# About this exercise:
The entries that follow include a run beginning at the line with "14. A further" and ending at the line with "SemaphoreRace: SP (I-13699)"; restate that run word for word and leave the rest out.

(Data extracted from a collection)
--------------------
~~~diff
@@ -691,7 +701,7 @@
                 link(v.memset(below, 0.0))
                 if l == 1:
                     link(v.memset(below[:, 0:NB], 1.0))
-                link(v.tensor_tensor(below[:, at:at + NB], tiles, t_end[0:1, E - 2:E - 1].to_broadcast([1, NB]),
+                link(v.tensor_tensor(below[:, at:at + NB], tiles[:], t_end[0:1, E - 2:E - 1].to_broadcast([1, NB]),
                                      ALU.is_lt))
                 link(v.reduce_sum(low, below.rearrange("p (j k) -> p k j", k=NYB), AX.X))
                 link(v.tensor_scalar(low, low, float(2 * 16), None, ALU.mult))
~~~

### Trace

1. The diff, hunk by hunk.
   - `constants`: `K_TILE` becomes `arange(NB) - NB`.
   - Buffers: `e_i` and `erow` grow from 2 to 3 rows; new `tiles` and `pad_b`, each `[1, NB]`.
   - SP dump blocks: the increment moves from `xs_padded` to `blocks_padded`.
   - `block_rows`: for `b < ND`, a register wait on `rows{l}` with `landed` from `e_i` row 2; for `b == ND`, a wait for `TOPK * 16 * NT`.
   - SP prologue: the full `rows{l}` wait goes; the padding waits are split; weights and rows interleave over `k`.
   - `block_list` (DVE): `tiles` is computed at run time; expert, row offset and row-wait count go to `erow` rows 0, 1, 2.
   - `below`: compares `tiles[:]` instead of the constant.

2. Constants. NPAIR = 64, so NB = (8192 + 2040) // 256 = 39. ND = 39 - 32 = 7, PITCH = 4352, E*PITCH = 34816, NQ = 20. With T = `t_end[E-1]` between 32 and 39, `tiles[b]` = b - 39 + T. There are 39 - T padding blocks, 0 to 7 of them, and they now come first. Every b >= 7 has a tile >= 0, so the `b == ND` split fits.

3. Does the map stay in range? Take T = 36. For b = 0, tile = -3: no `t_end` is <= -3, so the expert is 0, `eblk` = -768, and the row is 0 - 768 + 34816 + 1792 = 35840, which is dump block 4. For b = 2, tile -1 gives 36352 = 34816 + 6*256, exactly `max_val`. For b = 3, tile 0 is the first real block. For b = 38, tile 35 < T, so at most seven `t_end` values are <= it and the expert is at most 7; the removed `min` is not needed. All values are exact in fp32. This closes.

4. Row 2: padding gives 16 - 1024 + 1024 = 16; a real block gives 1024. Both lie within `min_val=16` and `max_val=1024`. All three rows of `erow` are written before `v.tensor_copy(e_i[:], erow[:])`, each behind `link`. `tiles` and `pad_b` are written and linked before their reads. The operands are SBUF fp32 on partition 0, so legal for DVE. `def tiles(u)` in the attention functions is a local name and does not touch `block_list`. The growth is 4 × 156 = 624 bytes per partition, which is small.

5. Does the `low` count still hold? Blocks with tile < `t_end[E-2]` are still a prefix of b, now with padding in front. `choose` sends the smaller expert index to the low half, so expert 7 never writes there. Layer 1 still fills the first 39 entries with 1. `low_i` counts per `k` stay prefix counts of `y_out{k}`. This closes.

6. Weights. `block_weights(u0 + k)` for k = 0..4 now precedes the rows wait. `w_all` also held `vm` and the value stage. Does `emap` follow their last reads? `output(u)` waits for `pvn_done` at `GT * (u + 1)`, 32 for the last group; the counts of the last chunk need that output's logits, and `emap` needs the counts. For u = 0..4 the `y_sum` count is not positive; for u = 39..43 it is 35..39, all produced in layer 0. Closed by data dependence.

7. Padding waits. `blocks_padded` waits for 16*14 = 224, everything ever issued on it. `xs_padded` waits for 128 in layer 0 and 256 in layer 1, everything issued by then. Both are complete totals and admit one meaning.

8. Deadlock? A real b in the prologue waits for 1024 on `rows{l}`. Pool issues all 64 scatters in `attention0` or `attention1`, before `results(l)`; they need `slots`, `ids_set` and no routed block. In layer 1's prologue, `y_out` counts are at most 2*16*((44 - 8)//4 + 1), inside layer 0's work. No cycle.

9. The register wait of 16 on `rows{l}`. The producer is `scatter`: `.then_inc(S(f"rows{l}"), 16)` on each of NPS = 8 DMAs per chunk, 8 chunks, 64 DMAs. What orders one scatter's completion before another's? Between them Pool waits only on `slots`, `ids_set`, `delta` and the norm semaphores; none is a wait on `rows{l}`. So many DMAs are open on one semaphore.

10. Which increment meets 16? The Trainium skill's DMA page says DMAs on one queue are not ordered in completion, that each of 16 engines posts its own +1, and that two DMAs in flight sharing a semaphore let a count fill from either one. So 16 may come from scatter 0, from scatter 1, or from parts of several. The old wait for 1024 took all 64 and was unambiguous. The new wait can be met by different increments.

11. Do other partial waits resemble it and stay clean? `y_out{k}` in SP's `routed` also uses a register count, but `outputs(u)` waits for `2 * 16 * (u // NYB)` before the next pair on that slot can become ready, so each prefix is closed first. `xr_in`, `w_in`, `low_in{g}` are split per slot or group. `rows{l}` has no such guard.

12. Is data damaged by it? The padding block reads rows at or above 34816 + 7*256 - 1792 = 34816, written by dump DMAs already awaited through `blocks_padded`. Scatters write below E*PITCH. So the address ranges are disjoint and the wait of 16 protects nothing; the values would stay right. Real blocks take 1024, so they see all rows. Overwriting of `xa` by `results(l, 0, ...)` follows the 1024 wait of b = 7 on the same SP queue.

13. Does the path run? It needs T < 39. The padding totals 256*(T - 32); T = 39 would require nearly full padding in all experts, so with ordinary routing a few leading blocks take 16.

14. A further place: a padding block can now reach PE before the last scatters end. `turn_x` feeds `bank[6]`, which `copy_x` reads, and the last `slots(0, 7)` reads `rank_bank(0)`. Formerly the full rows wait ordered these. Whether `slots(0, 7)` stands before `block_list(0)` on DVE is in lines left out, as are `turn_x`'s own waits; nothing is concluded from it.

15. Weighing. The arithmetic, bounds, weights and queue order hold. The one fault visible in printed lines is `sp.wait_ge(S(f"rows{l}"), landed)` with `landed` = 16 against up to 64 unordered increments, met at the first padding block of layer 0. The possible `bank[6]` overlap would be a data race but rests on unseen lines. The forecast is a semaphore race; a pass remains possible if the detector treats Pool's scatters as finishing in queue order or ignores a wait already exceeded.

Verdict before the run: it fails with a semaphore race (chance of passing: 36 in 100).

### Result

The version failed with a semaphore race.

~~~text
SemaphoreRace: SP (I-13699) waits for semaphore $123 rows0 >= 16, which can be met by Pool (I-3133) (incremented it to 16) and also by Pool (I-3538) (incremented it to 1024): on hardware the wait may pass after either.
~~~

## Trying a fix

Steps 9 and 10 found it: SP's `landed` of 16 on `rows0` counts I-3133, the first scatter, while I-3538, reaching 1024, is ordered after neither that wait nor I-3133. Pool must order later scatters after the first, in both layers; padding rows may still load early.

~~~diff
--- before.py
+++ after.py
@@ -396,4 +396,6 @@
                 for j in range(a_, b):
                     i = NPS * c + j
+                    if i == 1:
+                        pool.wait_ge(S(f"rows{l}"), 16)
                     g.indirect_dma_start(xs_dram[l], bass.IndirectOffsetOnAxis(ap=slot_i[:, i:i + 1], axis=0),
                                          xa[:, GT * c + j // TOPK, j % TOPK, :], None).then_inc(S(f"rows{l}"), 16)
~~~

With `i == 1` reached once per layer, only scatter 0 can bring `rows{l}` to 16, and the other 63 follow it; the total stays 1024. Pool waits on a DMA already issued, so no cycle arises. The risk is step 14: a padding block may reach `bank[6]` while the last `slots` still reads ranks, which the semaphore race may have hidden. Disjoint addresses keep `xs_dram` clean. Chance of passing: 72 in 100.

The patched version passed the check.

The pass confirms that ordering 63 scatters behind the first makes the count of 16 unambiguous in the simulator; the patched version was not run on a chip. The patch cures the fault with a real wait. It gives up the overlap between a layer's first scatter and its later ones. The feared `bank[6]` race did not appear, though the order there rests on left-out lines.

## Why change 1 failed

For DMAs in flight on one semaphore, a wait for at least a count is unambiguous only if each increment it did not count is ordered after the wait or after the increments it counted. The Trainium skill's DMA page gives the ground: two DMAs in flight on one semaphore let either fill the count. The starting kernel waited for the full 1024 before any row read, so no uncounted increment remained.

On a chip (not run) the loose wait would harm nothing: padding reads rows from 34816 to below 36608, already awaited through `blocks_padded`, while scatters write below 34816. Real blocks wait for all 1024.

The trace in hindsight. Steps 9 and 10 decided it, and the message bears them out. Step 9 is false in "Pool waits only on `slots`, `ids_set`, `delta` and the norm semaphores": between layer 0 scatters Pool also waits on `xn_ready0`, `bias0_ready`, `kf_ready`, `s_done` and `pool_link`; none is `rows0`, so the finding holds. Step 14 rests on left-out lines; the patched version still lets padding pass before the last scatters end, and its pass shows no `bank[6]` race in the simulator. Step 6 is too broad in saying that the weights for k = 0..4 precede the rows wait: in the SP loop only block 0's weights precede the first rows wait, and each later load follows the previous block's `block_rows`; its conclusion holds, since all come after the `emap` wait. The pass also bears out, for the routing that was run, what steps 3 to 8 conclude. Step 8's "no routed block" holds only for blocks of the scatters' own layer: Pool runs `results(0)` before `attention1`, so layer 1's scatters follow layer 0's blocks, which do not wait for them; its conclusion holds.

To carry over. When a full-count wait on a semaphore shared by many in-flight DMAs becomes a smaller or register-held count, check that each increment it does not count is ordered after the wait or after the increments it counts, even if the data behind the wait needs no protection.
--------------------
# Output of the task:
14. A further place: a padding block can now reach PE before the last scatters end. `turn_x` feeds `bank[6]`, which `copy_x` reads, and the last `slots(0, 7)` reads `rank_bank(0)`. Formerly the full rows wait ordered these. Whether `slots(0, 7)` stands before `block_list(0)` on DVE is in lines left out, as are `turn_x`'s own waits; nothing is concluded from it.

15. Weighing. The arithmetic, bounds, weights and queue order hold. The one fault visible in printed lines is `sp.wait_ge(S(f"rows{l}"), landed)` with `landed` = 16 against up to 64 unordered increments, met at the first padding block of layer 0. The possible `bank[6]` overlap would be a data race but rests on unseen lines. The forecast is a semaphore race; a pass remains possible if the detector treats Pool's scatters as finishing in queue order or ignores a wait already exceeded.

Verdict before the run: it fails with a semaphore race (chance of passing: 36 in 100).

### Result

The version failed with a semaphore race.

~~~text
SemaphoreRace: SP (I-13699) waits for semaphore $123 rows0 >= 16, which can be met by Pool (I-3133) (incremented it to 16) and also by Pool (I-3538) (incremented it to 1024): on hardware the wait may pass after either.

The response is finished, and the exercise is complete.